Eliminate A

Been wanting to do this route for a very long time, eyed it up every time I've been to Dow. Its a really impressive line which winds its way through some of the spectacular rock structures on the very imposing A Buttress, needless to say its very atmospheric! Its six pitches of VS, and I can now say that every pitch is certainly VS, and all of them deserve their technical grades! Probably the most significant image I have of the climb was of a wet day at Dow, coming of Murray's in the rain and seeing quite a lot of people not looking too happy at certain parts on the route and a whole world of fluorescent nylon tat beginning to appear! Was going to attempt it with Phil on the March weekend earlier in the year but were foxed firstly by the amount we drank the night before and secondly by the fact that it started to snow!

Had already been in the Lakes earlier in the week and experienced the atrocious weather, not really into this getting rained on! Forecast for the weekend brightened up though so spoke to Ash, debated and then decided to go for it on Saturday. Mega early start, up at 5.30am to make sure we were off the route before the rain came in. Got to Walna Scar soon after 8 and sorted rack, then re-sorted after deciding we had too much. Got to the bottom of the route for 9.30ish and were climbing soon after.

Ash did the first pitch which didn't waste anytime starting with a short traverse and then up a steep wall. I followed him up and then led through onto the next pitch which was the longest, a 4b but with some tricky moves with lots of exposure. All the gear and holds were there they just took some looking for! Ash then came up and went through to do a relatively short pitch of 4c which traversed a very delicate line above an overhand with quite a novel threaded nut for gear in the middle. We swapped again and I did the next one, up as the guidebook described it as a 'Crevasse line' simply a very big diagonal crack in the rock, brought back memories of savage slit, this was followed by a rather bold round a rib to the belay. I think as I made the move I made some 'comments' which Ash agreed with once he joined me at the belay, nothing but nearly 100m of air below your ankles kind of stuff. The next pitch was the photogenic one, well photogenic if you didn't mind your belayer leaving go of the rope to take some snaps of you while you perched on some very small holds, with not much gear and a very large drop... sort of like the photo in the guidebook! I then followed Ash up this superb pitch and led through onto the final one, another really good pitch of climbing, quite delicate and with quite a few bits that made you 'think'. Ran the rope up as far as I could to near the top of the buttress until drag got too much an brought Ash up we then moved up to the top and sat down and took in what we'd just done with some very big grins!
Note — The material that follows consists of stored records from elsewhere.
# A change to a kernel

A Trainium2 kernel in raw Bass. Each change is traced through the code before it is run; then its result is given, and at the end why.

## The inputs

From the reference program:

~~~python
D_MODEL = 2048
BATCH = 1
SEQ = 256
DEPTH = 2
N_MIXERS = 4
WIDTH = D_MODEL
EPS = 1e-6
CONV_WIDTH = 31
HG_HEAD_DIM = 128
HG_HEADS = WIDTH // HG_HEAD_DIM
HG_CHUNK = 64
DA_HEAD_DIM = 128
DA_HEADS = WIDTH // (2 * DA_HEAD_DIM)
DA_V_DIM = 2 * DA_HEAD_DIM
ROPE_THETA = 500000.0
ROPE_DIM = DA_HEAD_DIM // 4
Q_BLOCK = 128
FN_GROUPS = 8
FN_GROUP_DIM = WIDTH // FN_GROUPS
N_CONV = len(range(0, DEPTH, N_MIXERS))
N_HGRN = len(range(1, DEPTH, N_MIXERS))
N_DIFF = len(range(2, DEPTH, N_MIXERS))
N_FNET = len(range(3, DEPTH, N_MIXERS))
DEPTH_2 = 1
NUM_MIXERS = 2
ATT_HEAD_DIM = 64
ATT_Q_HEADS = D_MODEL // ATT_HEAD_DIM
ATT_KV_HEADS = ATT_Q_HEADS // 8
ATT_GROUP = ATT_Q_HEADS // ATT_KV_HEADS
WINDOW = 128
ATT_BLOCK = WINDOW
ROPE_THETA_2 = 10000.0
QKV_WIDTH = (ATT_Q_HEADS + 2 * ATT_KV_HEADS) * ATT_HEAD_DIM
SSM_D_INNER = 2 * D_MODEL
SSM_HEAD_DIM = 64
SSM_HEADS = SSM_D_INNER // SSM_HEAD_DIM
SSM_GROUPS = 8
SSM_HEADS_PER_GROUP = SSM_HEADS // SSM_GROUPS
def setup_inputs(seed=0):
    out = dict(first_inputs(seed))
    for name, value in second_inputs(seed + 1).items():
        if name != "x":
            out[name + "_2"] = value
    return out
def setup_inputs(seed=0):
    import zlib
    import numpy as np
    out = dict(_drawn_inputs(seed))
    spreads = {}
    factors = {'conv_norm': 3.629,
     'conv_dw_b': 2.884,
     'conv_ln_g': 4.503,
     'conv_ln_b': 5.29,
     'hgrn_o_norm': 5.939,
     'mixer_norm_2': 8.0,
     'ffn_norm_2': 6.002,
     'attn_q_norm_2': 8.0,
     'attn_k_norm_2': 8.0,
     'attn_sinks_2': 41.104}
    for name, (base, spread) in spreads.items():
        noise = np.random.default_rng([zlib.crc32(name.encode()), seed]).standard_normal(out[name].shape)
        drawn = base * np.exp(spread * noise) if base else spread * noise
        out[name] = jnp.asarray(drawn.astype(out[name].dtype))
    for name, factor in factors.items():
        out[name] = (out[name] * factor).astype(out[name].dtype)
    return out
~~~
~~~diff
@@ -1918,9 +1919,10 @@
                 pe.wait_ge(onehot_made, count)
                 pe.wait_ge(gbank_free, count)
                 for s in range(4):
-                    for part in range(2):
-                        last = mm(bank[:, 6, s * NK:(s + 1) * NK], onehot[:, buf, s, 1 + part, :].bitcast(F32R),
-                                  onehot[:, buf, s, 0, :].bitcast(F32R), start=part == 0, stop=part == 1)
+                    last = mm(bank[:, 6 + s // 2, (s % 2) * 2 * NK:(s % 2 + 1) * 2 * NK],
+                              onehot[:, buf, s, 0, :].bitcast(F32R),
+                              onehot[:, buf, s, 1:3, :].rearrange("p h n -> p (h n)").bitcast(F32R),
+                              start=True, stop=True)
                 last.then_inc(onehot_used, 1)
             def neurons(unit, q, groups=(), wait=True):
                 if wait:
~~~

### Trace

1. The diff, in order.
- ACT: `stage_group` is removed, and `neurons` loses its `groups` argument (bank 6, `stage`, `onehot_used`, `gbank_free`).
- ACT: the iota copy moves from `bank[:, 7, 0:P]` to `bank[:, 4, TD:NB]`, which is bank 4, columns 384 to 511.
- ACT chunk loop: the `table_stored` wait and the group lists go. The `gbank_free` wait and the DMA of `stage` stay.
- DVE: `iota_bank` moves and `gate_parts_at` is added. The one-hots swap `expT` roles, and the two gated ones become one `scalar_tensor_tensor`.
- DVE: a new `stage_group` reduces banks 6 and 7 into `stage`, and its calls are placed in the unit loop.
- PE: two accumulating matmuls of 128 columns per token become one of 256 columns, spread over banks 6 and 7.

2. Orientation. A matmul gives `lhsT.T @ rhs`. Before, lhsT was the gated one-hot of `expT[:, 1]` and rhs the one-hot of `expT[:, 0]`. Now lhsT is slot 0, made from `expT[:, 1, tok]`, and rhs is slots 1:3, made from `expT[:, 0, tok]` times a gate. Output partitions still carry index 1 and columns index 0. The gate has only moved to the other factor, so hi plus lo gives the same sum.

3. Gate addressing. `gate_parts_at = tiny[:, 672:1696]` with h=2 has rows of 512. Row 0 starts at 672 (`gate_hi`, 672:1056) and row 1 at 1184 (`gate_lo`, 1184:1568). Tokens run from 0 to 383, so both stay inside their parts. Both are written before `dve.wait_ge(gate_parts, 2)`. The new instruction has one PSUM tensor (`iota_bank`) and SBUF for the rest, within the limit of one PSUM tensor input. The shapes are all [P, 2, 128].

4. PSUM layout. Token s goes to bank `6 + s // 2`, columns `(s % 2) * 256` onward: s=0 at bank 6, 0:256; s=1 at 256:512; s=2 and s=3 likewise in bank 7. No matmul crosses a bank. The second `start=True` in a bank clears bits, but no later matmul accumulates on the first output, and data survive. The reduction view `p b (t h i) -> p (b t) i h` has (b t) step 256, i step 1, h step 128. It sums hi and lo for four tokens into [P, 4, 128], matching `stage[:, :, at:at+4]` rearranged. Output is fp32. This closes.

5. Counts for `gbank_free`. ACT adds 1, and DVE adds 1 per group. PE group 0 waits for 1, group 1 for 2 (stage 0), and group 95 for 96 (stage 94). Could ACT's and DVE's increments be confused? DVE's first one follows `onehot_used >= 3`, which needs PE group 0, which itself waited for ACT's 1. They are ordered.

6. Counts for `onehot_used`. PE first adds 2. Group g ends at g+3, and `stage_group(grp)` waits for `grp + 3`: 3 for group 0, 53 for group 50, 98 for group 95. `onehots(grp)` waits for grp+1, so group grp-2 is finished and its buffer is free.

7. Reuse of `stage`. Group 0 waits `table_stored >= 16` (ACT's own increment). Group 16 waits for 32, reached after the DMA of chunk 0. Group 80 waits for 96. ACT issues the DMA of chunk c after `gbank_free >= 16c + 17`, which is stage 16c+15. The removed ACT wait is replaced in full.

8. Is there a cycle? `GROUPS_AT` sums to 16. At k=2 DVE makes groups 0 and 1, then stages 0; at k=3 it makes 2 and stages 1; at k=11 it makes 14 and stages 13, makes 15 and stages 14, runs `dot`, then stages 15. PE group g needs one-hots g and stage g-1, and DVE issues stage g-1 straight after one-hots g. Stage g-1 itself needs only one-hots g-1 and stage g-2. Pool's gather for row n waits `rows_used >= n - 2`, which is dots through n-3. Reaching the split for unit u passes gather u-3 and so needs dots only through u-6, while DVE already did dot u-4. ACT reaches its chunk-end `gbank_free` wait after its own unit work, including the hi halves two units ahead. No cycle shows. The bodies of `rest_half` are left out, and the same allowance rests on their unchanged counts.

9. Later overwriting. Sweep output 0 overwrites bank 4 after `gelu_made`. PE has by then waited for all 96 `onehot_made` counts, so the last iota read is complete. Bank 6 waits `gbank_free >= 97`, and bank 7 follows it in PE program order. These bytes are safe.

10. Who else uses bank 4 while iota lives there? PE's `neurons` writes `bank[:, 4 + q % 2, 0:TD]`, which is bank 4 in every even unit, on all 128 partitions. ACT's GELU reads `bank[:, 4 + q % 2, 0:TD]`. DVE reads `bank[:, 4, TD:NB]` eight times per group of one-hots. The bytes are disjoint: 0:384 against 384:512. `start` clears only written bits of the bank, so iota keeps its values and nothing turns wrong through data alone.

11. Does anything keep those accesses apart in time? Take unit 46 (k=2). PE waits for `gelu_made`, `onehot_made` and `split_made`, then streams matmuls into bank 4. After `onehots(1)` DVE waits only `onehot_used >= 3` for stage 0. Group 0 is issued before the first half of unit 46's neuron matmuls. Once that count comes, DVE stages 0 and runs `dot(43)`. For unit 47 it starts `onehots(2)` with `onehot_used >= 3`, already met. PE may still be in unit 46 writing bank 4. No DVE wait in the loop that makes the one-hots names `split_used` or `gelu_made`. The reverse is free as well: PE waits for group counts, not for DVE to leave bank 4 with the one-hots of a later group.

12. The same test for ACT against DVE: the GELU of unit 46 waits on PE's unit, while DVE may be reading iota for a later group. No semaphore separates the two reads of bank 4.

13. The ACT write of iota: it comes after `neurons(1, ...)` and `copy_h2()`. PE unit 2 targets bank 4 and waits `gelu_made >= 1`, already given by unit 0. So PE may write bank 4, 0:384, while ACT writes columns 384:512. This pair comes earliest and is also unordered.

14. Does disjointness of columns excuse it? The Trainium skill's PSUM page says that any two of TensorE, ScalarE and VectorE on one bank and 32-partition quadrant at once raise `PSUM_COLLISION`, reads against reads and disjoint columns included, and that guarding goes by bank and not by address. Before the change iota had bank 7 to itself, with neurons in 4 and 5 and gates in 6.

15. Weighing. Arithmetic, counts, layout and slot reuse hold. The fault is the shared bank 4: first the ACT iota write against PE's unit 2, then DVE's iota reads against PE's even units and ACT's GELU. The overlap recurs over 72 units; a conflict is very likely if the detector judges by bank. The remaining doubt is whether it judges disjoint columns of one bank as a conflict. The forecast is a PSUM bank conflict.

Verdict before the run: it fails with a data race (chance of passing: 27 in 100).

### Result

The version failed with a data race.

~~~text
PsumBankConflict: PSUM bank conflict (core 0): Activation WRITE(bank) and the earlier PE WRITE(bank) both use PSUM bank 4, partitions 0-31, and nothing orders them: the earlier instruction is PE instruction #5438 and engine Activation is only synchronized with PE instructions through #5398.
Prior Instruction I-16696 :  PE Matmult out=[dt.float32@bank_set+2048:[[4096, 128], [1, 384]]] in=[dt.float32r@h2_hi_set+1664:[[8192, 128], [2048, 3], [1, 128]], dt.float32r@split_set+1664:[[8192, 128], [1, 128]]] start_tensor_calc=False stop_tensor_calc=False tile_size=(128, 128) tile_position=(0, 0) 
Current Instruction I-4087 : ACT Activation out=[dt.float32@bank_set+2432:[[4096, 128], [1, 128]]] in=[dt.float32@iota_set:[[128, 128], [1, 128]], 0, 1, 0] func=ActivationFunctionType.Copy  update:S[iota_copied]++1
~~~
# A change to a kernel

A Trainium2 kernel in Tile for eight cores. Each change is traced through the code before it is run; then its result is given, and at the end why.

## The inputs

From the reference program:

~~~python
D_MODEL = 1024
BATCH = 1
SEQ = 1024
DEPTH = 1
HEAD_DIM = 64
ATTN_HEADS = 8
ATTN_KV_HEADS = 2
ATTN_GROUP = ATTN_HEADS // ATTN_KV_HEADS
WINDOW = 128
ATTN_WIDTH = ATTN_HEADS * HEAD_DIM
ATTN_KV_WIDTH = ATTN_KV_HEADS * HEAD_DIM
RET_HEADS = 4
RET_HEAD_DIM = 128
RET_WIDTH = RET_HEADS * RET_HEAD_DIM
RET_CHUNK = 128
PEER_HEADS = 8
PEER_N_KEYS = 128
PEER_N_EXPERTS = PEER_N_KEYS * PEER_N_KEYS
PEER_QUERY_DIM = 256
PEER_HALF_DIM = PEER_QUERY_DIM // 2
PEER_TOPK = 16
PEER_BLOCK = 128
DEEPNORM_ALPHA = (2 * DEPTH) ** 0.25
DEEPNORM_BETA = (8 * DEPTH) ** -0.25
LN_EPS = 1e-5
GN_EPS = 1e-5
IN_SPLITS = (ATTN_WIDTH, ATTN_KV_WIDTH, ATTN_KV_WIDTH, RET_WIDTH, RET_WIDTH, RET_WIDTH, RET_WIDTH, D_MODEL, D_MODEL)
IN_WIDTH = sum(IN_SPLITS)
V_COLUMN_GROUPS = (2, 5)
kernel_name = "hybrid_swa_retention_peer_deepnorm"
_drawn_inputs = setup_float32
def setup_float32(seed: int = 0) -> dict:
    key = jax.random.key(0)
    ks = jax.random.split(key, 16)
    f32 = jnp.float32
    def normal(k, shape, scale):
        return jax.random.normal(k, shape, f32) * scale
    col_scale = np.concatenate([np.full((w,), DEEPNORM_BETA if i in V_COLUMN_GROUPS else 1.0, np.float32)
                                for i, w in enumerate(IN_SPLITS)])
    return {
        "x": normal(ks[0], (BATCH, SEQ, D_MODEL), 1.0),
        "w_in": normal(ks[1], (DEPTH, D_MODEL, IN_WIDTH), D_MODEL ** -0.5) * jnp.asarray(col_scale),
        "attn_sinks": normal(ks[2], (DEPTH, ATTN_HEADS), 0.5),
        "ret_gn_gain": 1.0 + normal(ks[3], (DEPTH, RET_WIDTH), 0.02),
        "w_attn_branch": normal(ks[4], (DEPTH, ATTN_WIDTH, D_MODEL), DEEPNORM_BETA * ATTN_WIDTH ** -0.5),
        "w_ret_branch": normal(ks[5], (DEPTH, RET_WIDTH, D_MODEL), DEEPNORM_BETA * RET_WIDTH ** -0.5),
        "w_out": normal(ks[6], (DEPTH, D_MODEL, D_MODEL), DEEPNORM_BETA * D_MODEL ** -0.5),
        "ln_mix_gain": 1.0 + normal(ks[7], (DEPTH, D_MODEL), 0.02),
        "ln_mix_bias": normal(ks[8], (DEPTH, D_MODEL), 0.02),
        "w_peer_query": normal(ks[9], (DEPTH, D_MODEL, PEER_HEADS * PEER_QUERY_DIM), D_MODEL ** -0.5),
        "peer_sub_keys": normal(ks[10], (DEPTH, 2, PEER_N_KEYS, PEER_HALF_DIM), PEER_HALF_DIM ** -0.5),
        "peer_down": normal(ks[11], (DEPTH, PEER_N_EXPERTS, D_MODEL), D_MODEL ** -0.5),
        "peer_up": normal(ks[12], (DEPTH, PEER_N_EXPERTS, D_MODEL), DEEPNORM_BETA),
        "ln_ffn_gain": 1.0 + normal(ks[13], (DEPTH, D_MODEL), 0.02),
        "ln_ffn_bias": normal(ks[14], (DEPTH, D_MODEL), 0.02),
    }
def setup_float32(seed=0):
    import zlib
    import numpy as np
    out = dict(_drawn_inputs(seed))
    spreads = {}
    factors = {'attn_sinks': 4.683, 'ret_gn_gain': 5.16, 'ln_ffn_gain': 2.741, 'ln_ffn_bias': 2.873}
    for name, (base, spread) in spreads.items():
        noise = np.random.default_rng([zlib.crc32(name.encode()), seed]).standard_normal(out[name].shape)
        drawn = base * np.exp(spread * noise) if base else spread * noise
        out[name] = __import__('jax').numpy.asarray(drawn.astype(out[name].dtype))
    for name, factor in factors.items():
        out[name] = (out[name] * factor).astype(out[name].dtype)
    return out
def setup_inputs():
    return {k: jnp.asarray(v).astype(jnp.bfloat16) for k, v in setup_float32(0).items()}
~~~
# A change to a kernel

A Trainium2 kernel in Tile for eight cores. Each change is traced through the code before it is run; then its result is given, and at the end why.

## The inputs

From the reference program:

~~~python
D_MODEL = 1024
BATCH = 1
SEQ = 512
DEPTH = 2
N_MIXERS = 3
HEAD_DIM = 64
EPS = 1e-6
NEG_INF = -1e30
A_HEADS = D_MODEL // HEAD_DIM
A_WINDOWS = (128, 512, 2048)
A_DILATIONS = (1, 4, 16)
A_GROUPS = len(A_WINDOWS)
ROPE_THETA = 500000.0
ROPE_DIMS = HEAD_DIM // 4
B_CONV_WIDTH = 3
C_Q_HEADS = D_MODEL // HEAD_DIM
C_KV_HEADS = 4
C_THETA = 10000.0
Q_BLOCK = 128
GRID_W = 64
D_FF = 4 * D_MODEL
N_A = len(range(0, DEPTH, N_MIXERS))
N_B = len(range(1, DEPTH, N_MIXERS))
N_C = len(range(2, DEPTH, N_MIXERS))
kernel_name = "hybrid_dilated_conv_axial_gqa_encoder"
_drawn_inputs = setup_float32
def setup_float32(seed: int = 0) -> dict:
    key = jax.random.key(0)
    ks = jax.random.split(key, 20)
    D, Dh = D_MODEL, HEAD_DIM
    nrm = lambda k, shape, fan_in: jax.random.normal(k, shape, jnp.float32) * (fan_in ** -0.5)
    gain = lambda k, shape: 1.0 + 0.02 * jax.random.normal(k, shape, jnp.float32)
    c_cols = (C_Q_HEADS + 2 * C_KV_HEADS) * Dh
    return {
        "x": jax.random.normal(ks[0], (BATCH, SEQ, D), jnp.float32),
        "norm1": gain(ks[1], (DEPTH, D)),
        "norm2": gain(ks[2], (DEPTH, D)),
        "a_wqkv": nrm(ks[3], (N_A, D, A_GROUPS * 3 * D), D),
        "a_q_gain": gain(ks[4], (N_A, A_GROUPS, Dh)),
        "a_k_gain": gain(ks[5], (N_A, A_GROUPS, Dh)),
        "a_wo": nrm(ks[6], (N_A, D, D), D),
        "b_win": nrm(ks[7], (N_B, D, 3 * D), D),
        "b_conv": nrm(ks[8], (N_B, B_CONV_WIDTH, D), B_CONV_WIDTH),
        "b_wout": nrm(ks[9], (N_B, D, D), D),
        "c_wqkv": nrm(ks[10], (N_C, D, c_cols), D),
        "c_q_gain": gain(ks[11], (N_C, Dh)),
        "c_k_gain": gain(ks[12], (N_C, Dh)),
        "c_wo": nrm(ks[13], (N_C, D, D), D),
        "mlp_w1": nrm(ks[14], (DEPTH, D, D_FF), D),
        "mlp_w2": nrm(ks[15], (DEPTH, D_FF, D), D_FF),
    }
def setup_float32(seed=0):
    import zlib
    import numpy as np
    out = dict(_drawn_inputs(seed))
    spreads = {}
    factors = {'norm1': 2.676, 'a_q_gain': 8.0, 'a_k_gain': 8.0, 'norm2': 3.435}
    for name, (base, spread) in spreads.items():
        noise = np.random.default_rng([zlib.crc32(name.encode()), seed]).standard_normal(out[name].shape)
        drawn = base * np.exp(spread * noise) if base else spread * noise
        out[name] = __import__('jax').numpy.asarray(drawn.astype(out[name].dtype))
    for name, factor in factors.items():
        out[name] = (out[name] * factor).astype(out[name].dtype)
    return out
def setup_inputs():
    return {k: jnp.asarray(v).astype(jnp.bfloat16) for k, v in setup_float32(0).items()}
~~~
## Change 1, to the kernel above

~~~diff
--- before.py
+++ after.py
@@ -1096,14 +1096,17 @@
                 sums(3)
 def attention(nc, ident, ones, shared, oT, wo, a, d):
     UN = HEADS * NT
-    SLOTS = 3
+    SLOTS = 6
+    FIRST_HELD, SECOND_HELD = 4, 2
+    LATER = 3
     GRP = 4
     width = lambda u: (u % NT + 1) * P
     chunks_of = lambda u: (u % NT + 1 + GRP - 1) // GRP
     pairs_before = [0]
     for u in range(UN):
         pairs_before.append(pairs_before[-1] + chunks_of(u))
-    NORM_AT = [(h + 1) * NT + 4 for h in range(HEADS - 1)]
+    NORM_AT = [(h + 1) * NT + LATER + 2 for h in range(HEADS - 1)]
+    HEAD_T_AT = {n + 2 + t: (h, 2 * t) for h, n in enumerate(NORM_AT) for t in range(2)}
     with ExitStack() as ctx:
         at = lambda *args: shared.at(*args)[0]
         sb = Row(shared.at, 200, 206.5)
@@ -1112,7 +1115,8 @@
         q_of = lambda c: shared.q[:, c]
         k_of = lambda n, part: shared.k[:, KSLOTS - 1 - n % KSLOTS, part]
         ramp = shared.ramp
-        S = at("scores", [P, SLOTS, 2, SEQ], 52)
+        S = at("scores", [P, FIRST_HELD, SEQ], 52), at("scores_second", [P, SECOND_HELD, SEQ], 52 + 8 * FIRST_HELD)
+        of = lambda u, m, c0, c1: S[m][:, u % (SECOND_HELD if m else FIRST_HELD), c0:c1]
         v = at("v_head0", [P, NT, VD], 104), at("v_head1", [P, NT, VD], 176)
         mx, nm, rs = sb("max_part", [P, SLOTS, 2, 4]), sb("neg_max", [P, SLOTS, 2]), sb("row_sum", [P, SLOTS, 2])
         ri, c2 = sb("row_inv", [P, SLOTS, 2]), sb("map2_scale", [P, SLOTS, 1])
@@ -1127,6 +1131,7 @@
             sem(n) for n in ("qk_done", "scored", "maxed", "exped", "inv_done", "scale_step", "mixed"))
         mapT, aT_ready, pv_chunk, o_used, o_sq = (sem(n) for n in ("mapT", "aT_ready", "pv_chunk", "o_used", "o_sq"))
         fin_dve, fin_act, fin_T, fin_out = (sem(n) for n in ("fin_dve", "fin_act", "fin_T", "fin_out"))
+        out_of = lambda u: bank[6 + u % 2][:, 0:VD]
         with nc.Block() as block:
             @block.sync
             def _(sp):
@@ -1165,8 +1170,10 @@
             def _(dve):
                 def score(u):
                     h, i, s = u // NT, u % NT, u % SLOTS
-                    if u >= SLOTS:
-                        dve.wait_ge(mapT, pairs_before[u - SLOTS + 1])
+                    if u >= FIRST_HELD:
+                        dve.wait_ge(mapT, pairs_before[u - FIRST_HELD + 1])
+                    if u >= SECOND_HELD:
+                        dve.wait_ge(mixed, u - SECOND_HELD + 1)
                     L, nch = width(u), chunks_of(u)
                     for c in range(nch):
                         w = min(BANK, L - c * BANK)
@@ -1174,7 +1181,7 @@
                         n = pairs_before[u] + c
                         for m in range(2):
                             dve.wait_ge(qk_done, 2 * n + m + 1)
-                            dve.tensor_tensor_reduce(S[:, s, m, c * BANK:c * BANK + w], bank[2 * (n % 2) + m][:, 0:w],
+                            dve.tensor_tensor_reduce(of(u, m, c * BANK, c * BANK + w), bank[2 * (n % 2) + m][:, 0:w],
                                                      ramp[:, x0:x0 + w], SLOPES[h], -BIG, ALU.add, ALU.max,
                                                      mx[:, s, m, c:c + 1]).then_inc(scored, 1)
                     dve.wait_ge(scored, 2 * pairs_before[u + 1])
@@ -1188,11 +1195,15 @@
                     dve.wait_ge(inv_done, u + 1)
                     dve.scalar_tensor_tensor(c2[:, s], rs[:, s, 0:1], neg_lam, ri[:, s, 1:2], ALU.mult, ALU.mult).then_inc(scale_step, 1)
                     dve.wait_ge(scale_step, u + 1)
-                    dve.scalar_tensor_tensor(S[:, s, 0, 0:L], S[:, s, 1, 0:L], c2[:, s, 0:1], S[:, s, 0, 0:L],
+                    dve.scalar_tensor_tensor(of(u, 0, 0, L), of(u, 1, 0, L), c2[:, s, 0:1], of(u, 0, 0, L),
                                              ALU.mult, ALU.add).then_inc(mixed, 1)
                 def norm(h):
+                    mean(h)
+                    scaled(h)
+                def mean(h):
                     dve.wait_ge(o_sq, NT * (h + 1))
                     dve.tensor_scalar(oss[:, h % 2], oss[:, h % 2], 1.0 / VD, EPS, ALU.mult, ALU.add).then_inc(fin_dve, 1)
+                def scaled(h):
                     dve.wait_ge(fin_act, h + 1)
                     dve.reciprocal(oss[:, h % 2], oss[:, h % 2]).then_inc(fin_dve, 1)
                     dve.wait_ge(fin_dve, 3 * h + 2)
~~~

Back down to the car within an hour and into to Ambleside to meet Simon and peruse various shops in search of Merino Wool, eventually ended up getting one of Simon's which he bought a few months ago but hasen't really used as he isn't a fan of sleeves... and a bonus at £20! Called in very quickly at GT on the way back to say hi to Mr & Mrs Miller who were up there for the service team weekend and then drive rather quickly, on small minor roads while simultaneously searching for coffee to Waddacar. Spent a few hours there, leaching food from Pete's BBQ and talking to Ricko about the Gathering amongst other things.